In C/C++, volatile prevents the compiler from optimizing away or reordering accesses to a variable but provides no atomicity or thread-synchronization guarantees. atomic (C11/C++11) provides true atomic read-modify-write plus the memory ordering you specify. In Java, volatile guarantees atomic reads/writes for primitive types and provides happens-before ordering — closer to C++ atomic with sequentially-consistent ordering. The lesson: in C/C++, volatile is not for threads; use atomic. In Java, volatile is fine for simple flags but doesn't provide atomic increment — use AtomicInteger for counters.

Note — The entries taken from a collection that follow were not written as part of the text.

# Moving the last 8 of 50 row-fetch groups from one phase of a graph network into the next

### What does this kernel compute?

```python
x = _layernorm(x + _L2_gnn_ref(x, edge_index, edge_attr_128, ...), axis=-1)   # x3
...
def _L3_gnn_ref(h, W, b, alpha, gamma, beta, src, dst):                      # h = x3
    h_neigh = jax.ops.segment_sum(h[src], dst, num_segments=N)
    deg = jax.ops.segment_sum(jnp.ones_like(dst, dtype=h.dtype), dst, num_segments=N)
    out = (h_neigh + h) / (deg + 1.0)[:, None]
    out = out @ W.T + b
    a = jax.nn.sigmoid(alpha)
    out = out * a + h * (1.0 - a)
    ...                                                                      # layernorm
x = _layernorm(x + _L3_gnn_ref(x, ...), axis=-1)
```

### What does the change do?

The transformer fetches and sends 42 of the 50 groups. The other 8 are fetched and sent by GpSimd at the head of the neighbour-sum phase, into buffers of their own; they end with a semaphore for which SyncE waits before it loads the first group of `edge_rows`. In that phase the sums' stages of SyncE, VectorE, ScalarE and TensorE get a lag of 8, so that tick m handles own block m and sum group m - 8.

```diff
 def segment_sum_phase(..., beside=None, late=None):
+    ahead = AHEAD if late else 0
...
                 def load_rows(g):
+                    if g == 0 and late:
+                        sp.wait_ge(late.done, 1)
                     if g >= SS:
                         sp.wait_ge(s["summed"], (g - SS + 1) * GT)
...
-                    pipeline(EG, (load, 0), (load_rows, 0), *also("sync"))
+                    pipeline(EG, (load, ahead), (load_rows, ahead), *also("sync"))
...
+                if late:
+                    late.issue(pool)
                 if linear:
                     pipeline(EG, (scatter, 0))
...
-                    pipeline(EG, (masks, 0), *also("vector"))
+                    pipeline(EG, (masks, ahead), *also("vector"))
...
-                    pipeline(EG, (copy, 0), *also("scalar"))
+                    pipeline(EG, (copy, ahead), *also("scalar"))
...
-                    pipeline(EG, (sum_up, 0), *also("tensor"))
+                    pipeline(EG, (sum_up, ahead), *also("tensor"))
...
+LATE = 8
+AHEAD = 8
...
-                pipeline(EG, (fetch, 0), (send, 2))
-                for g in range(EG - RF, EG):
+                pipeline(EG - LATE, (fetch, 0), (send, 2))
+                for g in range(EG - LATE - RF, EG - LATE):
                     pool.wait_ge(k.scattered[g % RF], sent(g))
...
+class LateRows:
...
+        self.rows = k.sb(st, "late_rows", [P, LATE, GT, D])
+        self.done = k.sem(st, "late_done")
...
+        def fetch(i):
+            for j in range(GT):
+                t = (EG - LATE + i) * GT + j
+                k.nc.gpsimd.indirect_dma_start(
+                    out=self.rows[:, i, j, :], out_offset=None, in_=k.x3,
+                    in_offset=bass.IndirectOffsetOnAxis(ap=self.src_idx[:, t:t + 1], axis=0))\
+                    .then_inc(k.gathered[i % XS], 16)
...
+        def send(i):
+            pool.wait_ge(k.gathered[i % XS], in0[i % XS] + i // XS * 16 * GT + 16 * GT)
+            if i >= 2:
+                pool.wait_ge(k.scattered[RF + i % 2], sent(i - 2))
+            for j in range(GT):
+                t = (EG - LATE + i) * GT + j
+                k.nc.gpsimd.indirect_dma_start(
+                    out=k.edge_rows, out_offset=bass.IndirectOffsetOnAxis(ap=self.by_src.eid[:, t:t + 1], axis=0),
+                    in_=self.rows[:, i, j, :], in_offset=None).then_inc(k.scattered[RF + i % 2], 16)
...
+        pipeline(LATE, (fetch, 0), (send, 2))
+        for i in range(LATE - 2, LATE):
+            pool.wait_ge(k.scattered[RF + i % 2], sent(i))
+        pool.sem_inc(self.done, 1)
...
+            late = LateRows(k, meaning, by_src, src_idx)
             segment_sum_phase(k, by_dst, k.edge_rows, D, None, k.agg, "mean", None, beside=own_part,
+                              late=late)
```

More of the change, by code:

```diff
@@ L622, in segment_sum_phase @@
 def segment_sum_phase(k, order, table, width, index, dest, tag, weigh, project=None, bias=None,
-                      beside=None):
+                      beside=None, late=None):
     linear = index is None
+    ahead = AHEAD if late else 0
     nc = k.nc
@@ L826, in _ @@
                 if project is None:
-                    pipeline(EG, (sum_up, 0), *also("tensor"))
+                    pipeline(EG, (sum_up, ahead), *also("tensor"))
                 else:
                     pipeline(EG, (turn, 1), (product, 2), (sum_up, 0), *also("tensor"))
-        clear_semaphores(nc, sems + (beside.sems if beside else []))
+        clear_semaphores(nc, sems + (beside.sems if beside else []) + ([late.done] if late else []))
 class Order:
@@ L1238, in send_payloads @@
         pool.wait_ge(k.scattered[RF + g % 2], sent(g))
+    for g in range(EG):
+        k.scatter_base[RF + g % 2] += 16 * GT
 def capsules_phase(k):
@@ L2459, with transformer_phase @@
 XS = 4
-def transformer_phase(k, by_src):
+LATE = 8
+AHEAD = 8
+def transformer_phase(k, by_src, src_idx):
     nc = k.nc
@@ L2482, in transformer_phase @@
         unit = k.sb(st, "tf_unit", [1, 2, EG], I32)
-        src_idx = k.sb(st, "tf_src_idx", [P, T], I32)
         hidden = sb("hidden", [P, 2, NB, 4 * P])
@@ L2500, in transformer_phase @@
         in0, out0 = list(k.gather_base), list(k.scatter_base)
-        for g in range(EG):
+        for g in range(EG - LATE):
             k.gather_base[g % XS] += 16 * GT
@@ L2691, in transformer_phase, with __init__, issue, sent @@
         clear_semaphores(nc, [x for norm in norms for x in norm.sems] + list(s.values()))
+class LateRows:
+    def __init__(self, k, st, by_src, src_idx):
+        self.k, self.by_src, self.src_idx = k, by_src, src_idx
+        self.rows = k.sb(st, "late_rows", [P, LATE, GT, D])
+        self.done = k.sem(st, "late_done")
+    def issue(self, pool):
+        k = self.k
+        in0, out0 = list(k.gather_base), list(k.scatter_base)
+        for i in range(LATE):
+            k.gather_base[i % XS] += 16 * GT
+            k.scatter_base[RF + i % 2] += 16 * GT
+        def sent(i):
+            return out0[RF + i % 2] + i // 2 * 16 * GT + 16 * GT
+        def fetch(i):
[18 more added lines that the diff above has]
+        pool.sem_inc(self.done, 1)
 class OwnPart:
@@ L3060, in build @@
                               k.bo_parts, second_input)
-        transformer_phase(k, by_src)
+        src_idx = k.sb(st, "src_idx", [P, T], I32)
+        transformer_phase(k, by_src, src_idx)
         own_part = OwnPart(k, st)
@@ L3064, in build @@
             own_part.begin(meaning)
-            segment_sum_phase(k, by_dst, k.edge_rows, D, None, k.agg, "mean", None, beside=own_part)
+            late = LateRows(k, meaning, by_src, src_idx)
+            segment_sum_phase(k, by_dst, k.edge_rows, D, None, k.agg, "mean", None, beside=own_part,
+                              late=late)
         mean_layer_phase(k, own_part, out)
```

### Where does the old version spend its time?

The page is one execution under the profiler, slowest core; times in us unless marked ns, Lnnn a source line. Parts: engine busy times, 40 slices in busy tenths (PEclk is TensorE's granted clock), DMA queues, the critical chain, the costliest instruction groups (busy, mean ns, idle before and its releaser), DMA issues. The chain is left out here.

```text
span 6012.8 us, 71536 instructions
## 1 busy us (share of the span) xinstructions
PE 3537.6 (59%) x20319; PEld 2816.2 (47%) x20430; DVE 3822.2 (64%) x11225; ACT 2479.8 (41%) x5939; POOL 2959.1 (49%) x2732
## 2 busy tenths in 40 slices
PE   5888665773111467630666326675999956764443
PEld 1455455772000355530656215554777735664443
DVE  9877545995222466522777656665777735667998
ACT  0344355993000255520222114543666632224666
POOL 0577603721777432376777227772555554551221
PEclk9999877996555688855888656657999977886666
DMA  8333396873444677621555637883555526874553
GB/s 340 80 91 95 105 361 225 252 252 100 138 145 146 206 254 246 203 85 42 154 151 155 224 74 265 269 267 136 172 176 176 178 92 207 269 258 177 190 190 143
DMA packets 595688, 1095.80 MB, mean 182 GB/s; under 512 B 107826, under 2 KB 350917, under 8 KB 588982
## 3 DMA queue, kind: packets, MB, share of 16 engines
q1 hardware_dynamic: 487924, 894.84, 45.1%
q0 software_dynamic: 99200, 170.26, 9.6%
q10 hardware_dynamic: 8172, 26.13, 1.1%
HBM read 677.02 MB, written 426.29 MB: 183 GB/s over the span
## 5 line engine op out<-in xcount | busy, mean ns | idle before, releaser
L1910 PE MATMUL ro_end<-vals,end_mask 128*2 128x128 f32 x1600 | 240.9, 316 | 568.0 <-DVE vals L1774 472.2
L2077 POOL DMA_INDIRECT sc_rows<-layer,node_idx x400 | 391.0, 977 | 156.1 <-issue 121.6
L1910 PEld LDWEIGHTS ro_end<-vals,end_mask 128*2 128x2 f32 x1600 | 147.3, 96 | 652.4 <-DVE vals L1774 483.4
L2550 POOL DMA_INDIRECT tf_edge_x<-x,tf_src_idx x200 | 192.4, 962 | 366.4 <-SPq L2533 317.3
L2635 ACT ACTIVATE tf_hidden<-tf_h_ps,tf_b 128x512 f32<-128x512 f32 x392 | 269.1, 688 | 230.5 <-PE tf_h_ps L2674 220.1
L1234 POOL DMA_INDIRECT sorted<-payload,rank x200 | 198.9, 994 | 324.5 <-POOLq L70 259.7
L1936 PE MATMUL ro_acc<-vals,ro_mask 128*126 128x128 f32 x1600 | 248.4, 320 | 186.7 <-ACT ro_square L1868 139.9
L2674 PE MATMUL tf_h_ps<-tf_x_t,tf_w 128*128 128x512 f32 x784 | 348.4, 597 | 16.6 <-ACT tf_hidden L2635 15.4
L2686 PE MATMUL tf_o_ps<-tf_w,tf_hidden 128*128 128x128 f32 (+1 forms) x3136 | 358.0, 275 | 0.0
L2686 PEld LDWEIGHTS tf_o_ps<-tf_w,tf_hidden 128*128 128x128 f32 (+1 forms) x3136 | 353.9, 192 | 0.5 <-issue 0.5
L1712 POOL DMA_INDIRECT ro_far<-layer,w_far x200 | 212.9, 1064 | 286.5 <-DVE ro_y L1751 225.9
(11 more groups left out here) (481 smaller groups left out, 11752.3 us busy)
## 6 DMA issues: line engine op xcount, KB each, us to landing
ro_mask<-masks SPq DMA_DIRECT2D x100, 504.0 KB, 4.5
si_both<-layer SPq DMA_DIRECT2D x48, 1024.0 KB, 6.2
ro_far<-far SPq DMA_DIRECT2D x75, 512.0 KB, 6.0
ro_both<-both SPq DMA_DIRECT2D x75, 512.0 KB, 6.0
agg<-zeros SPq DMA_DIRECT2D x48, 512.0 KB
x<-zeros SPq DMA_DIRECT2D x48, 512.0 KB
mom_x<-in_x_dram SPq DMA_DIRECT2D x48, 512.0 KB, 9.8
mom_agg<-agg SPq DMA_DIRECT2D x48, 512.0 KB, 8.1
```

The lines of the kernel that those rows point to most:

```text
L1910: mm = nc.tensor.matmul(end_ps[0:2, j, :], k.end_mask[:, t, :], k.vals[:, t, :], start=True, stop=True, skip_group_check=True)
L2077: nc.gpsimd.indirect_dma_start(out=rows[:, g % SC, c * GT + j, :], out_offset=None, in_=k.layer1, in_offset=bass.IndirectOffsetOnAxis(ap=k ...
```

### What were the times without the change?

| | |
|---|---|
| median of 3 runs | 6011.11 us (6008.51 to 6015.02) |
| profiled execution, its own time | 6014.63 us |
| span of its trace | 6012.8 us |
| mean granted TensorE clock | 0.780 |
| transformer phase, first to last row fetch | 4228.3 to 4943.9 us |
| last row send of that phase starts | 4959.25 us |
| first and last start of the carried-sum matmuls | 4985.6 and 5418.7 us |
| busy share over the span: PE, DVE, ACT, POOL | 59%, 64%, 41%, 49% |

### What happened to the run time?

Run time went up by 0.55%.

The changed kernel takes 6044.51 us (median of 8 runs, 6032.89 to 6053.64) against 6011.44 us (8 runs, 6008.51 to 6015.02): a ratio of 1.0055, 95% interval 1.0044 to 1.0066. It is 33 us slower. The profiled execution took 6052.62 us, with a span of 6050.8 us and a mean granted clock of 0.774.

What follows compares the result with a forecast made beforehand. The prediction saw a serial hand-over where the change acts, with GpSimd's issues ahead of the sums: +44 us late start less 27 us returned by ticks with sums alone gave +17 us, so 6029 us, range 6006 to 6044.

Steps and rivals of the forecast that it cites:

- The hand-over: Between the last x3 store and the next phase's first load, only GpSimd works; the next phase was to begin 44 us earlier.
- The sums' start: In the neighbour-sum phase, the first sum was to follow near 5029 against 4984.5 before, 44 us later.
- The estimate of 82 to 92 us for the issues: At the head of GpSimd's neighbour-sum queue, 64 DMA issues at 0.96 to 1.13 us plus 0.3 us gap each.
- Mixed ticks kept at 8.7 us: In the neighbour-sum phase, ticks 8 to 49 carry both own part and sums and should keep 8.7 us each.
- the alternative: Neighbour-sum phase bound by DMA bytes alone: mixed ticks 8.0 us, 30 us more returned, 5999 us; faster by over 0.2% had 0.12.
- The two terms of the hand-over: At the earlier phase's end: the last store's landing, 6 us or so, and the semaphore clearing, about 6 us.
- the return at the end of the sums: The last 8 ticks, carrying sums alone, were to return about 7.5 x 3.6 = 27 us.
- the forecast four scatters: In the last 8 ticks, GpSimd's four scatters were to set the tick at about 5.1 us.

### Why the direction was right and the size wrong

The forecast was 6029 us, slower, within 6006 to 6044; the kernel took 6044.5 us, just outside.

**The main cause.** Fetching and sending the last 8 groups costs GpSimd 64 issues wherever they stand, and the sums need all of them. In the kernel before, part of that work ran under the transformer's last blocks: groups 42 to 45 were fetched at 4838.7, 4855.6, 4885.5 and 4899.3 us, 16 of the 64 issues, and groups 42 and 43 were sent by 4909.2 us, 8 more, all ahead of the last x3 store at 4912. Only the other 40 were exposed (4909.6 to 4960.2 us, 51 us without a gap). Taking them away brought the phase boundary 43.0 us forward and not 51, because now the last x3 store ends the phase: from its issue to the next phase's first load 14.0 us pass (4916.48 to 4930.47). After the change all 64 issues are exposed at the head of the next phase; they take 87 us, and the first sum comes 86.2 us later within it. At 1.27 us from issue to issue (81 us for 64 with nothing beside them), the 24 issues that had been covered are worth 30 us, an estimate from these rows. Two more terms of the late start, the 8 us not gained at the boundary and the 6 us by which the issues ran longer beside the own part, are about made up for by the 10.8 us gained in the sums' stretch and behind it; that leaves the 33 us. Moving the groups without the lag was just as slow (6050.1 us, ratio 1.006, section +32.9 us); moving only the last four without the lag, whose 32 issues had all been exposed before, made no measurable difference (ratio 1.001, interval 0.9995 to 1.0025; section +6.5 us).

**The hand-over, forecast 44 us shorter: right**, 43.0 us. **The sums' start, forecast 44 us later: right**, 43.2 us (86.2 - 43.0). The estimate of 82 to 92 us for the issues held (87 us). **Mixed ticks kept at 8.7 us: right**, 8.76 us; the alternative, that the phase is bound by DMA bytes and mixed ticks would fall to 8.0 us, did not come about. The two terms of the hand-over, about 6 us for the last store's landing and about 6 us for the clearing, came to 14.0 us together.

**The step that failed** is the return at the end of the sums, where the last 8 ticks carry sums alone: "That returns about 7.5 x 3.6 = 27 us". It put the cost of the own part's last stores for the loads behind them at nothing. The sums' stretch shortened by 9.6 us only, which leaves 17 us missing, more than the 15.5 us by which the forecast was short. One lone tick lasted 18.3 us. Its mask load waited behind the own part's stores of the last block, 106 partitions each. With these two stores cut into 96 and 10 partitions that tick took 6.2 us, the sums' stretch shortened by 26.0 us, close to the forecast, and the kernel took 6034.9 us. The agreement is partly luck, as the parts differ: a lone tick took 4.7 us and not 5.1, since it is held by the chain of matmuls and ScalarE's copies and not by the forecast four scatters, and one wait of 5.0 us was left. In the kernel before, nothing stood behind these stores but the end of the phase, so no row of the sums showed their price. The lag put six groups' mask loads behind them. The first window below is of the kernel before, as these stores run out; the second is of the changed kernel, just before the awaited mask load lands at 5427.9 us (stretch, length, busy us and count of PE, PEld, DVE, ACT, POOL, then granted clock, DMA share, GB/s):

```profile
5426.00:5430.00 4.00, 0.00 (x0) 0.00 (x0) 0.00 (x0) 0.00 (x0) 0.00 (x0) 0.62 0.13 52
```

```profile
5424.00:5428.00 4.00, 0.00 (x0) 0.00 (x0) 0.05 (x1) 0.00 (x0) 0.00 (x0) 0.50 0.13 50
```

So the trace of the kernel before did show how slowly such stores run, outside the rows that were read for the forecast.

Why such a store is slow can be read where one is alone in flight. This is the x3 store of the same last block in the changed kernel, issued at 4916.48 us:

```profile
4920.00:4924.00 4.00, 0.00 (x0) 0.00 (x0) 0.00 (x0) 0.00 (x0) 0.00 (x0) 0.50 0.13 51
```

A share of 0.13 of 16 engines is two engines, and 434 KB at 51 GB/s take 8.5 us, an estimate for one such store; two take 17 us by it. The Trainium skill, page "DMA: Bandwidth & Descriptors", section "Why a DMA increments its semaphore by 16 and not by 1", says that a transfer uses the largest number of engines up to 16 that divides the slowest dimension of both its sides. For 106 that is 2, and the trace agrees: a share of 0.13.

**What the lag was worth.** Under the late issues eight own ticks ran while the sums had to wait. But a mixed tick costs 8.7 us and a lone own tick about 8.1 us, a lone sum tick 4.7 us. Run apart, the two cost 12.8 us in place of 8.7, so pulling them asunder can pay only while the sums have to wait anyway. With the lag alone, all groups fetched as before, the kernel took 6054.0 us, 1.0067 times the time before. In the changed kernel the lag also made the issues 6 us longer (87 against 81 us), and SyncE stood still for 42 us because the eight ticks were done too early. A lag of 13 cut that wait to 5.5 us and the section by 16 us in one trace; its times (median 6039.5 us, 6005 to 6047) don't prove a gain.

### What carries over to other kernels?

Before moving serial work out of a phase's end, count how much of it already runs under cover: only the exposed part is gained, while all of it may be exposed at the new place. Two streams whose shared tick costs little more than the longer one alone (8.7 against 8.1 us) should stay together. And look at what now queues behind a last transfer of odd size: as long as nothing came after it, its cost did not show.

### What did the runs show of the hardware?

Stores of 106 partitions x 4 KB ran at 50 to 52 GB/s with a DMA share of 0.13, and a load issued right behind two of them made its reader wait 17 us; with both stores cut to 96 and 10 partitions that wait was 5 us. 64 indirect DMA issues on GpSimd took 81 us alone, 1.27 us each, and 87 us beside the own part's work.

Why are atomics 10x slower under contention?
An atomic operation forces the cache line into the executing core's L1 cache in modified state, evicting any other core's copy. Uncontended, this costs about 10-30 cycles. Under contention, the cache line ping-pongs across the inter-core network: each operation invalidates other cores, takes ownership, completes, and releases — only for another core to do the same. Round-trip cache-coherence latency between cores is 50-100 ns; between sockets, 100-200 ns. With 8 contending cores, throughput collapses to a single shared-line update every ~100 ns instead of one per core per cycle.
What is LL/SC and how does it differ from CAS?
Load-Linked/Store-Conditional is a pair of instructions used by RISC architectures (ARM, POWER, RISC-V, MIPS, Alpha). LL reads a memory location and marks it as monitored. SC writes back, but only succeeds if no other core has written that location since the LL. Difference from CAS: CAS checks values, LL/SC checks reservation. LL/SC is more general — it lets you compute arbitrary functions between LL and SC, not just compare-replace. But it's slightly weaker: SC may fail spuriously (no other writer, but the reservation was lost — e.g., to a context switch or interrupt). ARMv8.1 added a true CAS as an additional primitive.
What does memory_order_relaxed allow?
memory_order_relaxed gives you atomicity (no torn writes, no half-observed values) but zero ordering guarantees with respect to other memory accesses. The compiler and CPU may reorder a relaxed atomic operation freely with respect to surrounding non-atomic operations. It's appropriate for monotonic counters where you don't care about ordering — e.g., statistics counters, reference counts on increment (decrement still needs acquire-release). Relaxed atomics often compile to a regular load/store on x86 (which is already TSO) and to LDR/STR with no fence on ARM, making them the fastest atomics.
Can atomic operations compose?
Two atomic operations are not jointly atomic. Reading atomic x then atomic y gives you values that were each individually consistent but not necessarily simultaneous — between your two reads, both could change. To get composed atomicity you need a lock, transactional memory, or a hand-rolled CAS protocol like the one underlying Michael-Scott queue. This is why atomic counters are easy but atomic linked lists are hard. Composing also breaks lock-freedom guarantees if you need multi-step protocols — the loop can in principle live-lock under adversarial scheduling.
Why are 128-bit atomics rare?
128 bits exceeds the natural cache-line atomic granularity. Hardware implements atomicity by routing the operation through one core's L1 in modified state — supporting a 128-bit atomic means the line layout, alignment, and bus protocol must all guarantee no torn 64-bit halves. Intel x86 supports CMPXCHG16B (16-byte CAS, often used for tagged pointers and ABA prevention) since 2005, and ARM has LDP/STP pairs but they're not atomic in the same sense. Most languages expose only 64-bit atomics; 128-bit is opt-in via hardware-specific intrinsics.